Alla sua morte, avvenuta il 22 maggio 1447, il suo corpo venne collocato in una cassa di pioppo chiamata codex miraculorum, eseguita da Cecco Barbari; soltanto nel 1462 viene realizzata la cassa solenne.

La venerazione di Rita da Cascia da parte dei fedeli iniziò subito dopo la sua morte e fu caratterizzata dal numero e dalla qualità di eventi prodigiosi riferiti alla sua intercessione, tanto che divenne "la santa degli impossibili".

La sua beatificazione è del 1627, 180 anni dopo la sua morte, durante il pontificato di Urbano VIII Barberini, già vescovo di Spoleto.

Leone XIII, nel 1900, la canonizza come Santa.

I credenti suoi devoti la chiamano "santa degli impossibili", perché dal giorno della sua morte sarebbe "scesa" al fianco dei più bisognosi, realizzando per loro miracoli molto prodigiosi, detti "impossibili".
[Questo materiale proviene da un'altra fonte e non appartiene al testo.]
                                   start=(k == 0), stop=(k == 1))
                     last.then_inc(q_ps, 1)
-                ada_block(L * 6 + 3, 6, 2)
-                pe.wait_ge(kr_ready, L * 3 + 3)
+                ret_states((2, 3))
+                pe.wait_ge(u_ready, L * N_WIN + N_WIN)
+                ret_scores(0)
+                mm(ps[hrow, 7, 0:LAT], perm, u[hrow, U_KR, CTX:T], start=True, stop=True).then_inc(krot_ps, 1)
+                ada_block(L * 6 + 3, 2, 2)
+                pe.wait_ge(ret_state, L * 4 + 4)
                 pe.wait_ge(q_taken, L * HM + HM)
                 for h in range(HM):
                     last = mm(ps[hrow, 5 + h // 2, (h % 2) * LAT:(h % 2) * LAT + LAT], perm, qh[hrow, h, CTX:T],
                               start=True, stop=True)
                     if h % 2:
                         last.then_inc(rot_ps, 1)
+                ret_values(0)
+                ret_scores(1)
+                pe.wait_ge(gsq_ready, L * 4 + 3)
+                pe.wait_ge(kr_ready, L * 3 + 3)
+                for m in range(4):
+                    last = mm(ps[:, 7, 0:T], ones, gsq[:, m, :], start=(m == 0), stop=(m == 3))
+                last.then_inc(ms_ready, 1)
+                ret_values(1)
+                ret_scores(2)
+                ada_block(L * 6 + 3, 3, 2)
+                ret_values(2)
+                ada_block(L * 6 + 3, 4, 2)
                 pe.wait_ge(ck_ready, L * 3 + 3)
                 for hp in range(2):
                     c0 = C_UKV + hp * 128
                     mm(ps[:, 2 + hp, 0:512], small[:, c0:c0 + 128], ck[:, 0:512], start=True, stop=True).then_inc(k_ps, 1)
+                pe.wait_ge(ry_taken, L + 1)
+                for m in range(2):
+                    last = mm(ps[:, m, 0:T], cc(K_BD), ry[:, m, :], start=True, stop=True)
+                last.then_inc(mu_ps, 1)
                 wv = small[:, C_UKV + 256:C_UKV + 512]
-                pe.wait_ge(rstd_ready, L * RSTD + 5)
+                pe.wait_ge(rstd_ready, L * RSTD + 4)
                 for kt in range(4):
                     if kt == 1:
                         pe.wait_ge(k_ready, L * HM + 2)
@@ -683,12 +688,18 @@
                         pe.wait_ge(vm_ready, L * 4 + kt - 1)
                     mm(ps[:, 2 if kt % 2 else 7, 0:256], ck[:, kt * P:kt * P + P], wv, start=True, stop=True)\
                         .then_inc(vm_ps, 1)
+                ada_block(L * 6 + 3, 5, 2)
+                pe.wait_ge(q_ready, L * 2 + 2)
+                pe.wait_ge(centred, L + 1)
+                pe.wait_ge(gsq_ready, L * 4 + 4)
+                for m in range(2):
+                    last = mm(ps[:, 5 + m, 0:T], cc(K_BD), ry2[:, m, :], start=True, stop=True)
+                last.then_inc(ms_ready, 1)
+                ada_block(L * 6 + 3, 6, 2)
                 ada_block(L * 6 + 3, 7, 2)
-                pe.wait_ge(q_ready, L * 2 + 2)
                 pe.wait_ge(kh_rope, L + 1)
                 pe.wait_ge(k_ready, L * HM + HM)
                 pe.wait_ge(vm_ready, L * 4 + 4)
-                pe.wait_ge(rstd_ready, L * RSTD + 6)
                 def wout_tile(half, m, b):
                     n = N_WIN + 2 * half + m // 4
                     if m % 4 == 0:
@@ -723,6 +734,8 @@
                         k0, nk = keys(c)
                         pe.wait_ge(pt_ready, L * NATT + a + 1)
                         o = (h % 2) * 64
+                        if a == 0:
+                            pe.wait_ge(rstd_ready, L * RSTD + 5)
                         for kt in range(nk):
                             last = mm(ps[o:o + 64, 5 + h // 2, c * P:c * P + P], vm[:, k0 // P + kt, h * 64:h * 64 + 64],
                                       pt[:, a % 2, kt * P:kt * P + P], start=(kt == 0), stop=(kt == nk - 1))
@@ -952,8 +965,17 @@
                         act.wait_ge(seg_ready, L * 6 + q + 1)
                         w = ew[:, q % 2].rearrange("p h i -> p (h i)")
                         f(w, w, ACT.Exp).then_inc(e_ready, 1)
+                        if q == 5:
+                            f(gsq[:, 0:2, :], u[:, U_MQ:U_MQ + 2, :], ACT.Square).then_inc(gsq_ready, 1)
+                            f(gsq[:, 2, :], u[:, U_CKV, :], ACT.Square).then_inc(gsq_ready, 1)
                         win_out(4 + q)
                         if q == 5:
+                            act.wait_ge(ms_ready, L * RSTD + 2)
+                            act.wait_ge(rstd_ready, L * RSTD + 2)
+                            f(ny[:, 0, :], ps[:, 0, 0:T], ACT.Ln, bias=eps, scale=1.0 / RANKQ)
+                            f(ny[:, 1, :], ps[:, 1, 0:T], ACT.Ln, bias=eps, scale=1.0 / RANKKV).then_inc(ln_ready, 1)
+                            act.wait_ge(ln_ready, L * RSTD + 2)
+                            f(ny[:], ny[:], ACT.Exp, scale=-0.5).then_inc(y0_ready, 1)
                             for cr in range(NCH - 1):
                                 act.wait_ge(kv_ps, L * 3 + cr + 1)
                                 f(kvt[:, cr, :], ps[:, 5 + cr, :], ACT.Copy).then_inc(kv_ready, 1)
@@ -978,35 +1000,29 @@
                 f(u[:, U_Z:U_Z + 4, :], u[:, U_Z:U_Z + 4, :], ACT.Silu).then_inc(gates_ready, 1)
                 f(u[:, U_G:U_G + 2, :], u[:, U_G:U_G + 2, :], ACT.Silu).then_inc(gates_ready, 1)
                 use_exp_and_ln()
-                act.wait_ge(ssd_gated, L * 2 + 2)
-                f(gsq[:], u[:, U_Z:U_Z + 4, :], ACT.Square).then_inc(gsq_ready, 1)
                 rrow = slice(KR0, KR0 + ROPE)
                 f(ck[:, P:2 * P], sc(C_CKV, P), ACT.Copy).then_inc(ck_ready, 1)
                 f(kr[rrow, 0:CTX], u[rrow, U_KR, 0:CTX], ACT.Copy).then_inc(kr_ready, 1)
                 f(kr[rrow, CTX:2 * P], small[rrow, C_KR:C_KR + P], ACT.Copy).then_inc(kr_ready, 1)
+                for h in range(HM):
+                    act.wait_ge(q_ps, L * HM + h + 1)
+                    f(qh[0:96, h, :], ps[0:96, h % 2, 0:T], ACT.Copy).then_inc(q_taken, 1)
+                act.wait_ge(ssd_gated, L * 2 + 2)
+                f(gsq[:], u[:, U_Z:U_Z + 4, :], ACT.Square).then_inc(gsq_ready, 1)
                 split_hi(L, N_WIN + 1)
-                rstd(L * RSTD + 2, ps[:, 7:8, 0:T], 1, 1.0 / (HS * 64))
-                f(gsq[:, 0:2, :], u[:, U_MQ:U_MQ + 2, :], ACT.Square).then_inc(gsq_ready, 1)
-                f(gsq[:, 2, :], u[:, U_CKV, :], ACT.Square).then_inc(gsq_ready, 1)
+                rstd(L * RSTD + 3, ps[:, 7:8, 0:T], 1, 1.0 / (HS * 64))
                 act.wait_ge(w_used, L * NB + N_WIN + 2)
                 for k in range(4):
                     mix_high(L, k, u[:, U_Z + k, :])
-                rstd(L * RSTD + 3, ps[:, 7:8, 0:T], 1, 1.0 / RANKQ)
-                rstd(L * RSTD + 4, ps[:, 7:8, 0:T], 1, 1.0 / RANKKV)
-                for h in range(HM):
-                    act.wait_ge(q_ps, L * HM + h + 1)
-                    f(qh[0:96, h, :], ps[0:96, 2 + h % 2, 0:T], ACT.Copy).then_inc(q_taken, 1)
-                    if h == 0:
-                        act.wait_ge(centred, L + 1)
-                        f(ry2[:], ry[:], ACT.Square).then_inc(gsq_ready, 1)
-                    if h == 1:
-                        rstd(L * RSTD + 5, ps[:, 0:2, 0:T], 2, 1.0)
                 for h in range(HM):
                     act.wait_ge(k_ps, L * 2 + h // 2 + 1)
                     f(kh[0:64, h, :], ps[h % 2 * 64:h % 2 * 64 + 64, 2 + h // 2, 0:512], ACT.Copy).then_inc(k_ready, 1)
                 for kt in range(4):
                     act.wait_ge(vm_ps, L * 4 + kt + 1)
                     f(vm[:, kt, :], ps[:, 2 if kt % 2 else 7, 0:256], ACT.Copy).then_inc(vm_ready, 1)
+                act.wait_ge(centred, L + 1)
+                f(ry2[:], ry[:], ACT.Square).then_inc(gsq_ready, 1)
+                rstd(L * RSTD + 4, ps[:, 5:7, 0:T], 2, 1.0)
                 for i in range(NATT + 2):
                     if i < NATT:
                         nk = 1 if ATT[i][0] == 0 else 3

Per questa singolare caratteristica ha ispirato lo scrittore Dino Buzzati ne "I miracoli di Val Morel", anche se forse in modo irriguardoso nei confronti della santa.

Il culto per santa Rita era senza dubbio uno dei più diffusi al mondo, raccogliendo fedeli in ogni angolo della terra, sinché col nuovo Martirologio Romano la sua festività è diventata "Memoria Facoltativa".

Il corpo di santa Rita è custodito all'interno di una teca in vetro, in un ambiente del convento annesso alla basilica: da essa si può osservare, attraverso un'ampia grata, che il corpo stesso risulta essere mummificato.